AUSÊNCIA DE PROVA. USO DE ATESTADOS SUPOSTAMENTE FORNECIDOS POR MÉDICO MUNICIPAL. DESCONHECIMENTO DA INAUTENTICIDADE DOCUMENTAL. ERRO DE TIPO. NÃO CONFIGURAÇÃO. ACUSADA QUE SABIA DA ILICITUDE DOS ATESTADOS. FALSIFICAÇÃO GROSSEIRA. HOMEM MÉDIO. IDENTIFICAÇÃO POR FUNCIONÁRIO ESPECIALIZADO DA EMPREGADORA. A acusada tinha ciência da falsidade dos documentos utilizados para justificar sua ausência ao trabalho uma vez que não realizou consulta médica nem outro diagnóstico de saúde. A adulteração de documento público não pode ser considerada grosseira, a ponto de implicar a absolvição por atipicidade da conduta, se o documento falsificado é capaz de enganar o homem médio. Recurso conhecido e desprovido (Ap.

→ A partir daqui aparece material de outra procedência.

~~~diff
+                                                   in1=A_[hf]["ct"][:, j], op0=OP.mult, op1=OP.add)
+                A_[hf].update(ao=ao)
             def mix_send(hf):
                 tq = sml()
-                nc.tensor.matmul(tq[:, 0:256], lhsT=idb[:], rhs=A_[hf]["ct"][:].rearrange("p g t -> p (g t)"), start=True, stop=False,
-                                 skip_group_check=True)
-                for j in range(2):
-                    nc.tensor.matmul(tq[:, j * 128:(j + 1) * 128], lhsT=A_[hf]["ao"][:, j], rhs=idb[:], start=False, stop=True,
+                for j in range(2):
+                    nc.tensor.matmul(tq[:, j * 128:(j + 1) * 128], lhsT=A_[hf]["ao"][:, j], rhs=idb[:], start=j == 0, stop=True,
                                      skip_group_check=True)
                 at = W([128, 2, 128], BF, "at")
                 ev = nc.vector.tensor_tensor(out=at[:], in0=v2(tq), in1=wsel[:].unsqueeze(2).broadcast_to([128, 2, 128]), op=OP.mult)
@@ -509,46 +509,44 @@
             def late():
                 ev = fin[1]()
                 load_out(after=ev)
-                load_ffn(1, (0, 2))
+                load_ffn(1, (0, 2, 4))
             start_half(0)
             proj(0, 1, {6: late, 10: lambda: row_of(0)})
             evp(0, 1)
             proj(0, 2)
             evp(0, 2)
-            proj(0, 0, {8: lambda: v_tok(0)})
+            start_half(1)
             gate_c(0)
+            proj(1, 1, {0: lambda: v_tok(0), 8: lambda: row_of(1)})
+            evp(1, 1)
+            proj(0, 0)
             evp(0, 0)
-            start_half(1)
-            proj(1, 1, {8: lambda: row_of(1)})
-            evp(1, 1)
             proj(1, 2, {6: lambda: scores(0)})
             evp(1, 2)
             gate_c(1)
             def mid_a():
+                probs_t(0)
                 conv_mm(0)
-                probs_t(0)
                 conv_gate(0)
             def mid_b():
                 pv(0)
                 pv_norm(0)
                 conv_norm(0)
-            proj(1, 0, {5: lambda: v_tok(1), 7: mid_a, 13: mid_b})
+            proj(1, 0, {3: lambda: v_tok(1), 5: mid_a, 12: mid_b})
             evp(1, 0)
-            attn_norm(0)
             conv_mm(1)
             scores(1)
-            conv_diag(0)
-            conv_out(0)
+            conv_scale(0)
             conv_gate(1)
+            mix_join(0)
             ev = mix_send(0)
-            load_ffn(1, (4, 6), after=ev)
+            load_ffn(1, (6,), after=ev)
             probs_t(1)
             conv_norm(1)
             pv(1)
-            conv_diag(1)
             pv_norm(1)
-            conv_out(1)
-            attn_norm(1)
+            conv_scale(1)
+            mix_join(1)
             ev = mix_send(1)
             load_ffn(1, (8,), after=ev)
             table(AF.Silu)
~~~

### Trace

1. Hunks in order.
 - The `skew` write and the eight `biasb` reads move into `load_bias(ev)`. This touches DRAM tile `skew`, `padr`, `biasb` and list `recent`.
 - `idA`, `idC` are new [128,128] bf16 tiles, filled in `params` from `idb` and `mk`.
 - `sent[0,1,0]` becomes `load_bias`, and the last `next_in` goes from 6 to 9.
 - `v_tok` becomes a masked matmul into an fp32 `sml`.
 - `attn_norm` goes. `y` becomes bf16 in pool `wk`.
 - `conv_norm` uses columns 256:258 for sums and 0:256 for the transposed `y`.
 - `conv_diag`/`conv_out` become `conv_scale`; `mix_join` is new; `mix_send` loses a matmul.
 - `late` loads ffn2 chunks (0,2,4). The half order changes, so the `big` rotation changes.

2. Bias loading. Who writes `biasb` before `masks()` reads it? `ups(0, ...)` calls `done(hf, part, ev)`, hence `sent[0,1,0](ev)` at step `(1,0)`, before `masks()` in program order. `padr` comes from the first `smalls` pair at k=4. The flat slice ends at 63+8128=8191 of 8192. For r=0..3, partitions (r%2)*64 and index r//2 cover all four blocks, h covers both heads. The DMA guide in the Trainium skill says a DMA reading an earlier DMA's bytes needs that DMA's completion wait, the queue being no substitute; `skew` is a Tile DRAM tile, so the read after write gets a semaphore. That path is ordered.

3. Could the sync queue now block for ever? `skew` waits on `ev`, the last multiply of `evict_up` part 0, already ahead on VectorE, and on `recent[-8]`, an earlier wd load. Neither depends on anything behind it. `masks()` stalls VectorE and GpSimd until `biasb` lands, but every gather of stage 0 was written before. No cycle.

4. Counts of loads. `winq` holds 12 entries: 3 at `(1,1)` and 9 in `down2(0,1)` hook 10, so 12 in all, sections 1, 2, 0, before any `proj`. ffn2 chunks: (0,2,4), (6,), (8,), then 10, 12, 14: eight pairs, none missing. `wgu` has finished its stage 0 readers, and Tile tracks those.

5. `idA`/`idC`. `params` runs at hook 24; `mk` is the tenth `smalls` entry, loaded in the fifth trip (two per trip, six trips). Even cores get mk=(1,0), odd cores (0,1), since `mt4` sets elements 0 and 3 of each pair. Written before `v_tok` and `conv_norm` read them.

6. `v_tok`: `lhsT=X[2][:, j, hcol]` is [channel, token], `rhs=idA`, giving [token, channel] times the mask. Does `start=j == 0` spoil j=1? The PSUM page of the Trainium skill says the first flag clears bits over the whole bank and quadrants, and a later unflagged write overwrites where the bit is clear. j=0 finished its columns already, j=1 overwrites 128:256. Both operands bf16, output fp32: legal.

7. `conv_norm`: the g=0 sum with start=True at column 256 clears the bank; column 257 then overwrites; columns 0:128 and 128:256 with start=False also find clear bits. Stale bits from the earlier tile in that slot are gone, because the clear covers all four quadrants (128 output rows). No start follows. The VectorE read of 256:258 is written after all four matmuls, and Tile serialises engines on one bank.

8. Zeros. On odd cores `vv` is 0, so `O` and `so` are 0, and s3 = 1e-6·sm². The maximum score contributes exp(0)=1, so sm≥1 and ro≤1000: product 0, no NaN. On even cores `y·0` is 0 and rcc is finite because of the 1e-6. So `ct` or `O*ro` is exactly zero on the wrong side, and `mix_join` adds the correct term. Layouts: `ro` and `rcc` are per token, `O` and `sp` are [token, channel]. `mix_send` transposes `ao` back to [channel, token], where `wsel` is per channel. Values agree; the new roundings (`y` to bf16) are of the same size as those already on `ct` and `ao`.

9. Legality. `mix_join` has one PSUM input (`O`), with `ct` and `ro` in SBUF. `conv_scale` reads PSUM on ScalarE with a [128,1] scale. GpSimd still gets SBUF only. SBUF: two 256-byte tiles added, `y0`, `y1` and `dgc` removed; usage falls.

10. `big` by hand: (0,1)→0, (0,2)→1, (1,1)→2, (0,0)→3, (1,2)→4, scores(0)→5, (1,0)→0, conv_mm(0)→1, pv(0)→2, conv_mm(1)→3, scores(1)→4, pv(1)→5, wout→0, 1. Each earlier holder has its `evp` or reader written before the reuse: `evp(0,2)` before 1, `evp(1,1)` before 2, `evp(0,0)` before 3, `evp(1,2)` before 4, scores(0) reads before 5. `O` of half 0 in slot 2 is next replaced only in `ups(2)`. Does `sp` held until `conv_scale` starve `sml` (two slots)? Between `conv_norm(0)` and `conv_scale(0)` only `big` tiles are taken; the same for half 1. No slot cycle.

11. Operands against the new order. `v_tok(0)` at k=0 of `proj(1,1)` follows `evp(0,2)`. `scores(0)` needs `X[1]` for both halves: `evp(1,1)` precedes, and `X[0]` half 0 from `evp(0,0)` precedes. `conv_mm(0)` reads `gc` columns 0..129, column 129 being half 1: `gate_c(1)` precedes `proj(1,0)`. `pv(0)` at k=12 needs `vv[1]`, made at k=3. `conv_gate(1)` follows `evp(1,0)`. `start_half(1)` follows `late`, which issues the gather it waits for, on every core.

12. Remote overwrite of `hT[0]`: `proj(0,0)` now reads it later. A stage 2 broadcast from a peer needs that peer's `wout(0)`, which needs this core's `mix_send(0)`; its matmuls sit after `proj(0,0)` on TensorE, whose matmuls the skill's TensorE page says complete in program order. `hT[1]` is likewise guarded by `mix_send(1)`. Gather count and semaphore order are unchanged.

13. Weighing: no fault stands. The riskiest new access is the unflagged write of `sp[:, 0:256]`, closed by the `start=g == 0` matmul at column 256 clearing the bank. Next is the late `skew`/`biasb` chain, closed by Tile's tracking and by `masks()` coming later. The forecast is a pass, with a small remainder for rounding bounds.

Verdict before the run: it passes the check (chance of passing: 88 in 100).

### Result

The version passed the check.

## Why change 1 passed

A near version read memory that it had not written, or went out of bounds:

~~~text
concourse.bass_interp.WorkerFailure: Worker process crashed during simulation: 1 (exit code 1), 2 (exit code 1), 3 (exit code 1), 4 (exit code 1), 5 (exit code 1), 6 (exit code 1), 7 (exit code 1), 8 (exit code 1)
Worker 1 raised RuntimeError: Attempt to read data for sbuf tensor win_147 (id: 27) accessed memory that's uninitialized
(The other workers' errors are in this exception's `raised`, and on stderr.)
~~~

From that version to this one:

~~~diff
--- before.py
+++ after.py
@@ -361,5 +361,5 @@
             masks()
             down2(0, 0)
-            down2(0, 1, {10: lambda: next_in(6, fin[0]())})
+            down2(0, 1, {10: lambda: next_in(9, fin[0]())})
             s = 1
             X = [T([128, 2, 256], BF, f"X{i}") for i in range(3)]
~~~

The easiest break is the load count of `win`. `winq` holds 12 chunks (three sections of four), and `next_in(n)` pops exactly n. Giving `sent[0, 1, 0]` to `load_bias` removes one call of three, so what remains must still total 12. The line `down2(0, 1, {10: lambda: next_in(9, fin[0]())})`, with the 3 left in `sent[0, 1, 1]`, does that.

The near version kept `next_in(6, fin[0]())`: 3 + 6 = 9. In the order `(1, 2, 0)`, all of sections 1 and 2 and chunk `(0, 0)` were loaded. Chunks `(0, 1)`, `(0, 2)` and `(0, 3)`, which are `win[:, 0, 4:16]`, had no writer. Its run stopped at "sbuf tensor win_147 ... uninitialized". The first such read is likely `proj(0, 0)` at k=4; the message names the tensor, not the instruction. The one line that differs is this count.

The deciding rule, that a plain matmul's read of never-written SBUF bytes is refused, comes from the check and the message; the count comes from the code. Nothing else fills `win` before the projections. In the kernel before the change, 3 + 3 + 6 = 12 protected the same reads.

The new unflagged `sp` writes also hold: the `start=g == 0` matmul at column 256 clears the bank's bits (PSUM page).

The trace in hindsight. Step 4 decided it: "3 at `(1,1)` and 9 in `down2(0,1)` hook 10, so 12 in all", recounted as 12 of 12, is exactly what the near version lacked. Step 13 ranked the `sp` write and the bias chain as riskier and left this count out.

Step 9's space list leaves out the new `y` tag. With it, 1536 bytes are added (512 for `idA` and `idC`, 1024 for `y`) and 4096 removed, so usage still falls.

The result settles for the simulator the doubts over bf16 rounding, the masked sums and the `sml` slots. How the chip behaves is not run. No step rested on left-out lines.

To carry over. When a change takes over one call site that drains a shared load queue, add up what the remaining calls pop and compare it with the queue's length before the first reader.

Crim. 0808657-47.2014.8.24.0038, deste Relator, j. 12.7.16).

           Ainda:

    APELAÇÃO CRIMINAL - USO DE DOCUMENTO PÚBLICO FALSO (ART. 304 C/C ART. 297, AMBOS DO CÓDIGO PENAL), POR TRÊS VEZES E NA FORMA DO ART. 71 DO CÓDIGO PENAL - AGENTE QUE APRESENTA TRÊS ATESTADOS MÉDICOS FALSOS PARA SEU EMPREGADOR - ÉDITO CONDENATÓRIO - INCONFORMISMO DA DEFESA - MATERIALIDADE E AUTORIA CONFIGURADAS - LAUDO PERICIAL QUE CONFIRMA A FALSIDADE DOS DOCUMENTOS - DEPOIMENTOS TESTEMUNHAIS QUE NÃO DEIXAM DÚVIDAS DE QUE O ACUSADO FEZ USO DOS ATESTADOS MÉDICOS FALSIFICADOS PARA SE AUSENTAR DE SUAS ATIVIDADES LABORATIVAS - MANUTENÇÃO DA CONDENAÇÃO QUE SE IMPÕE - DOSIMETRIA - PRIMEIRA FASE - AUSÊNCIA DE CIRCUNSTÂNCIAS JUDICIAIS DESFAVORÁVEIS - SEGUNDA FASE - INEXISTÊNCIA DE CIRCUNSTÂNCIAS AGRAVANTES OU ATENUANTES DA PENA - TERCEIRA FASE - CONTINUIDADE DELITIVA EVIDENCIADA - DOCUMENTOS COM DATAS DISTINTAS, MAS QUE, ENTRE SI, NÃO SUPERAM O INTERREGNO DE UM MÊS - EXASPERAÇÃO APLICADA EM PATAMAR ADEQUADO (1/5), DIANTE DO NÚMERO DE REITERAÇÕES DA PRÁTICA CRIMINOSA (TRÊS VEZES) - RECURSO DESPROVIDO (Ap. Crim. 2013.045542-5, Rel. Des. Newton Varella Júnior, j. 20.11.14).

           Também:

    APELAÇÃO CRIMINAL - USO DE DOCUMENTO FALSO (CPM, ARTS. 315 C/C 311) - APRESENTAÇÃO DE ATESTADO MÉDICO FALSO PARA OBTENÇÃO DE LICENÇA MÉDICA - MATERIALIDADE E AUTORIA INCONTROVERSAS - ALEGADA AUSÊNCIA DE DOLO - INOCORRÊNCIA - CIRCUNSTÂNCIAS DO DELITO QUE DEIXAM ASSENTE A CIÊNCIA DO ACUSADO E A INTENÇÃO DE LUDIBRIAR A ADMINISTRAÇÃO MILITAR - CONDENAÇÃO MANTIDA (Ap. Crim. 2013.066119-0, Relª. Desª. Salete Silva Sommariva, j. 26.8.14).

           E:

    APELAÇÃO CRIMINAL. CRIME CONTRA A FÉ PÚBLICA. USO DE DOCUMENTO FALSO EM CONTINUIDADE DELITIVA (ART. 304, C/C ART. 298 E ART. 71, TODOS DO CÓDIGO PENAL). SENTENÇA ABSOLUTÓRIA EM PRIMEIRO GRAU. RECURSO DO MINISTÉRIO PÚBLICO. MATERIALIDADE E AUTORIA DEVIDAMENTE COMPROVADAS. PROVA TESTEMUNHAL É CLARA EM DETERMINAR QUE A RÉ SE UTILIZOU DE ATESTADOS MÉDICOS FALSIFICADOS PARA JUSTIFICAR FALTAS AO TRABALHO. DOCUMENTO SABIDAMENTE FALSO, ADQUIRIDO NO MEIO DA RUA COM UM DESCONHECIDO. DOLO NA UTILIZAÇÃO DO DOCUMENTO COMPROVADO. CONDUTA TÍPICA (Ap. Crim. 2011.050551-1, Relª. Desª. Cinthia Beatriz da Silva Bittencourt Schaefer, j. 25.7.13).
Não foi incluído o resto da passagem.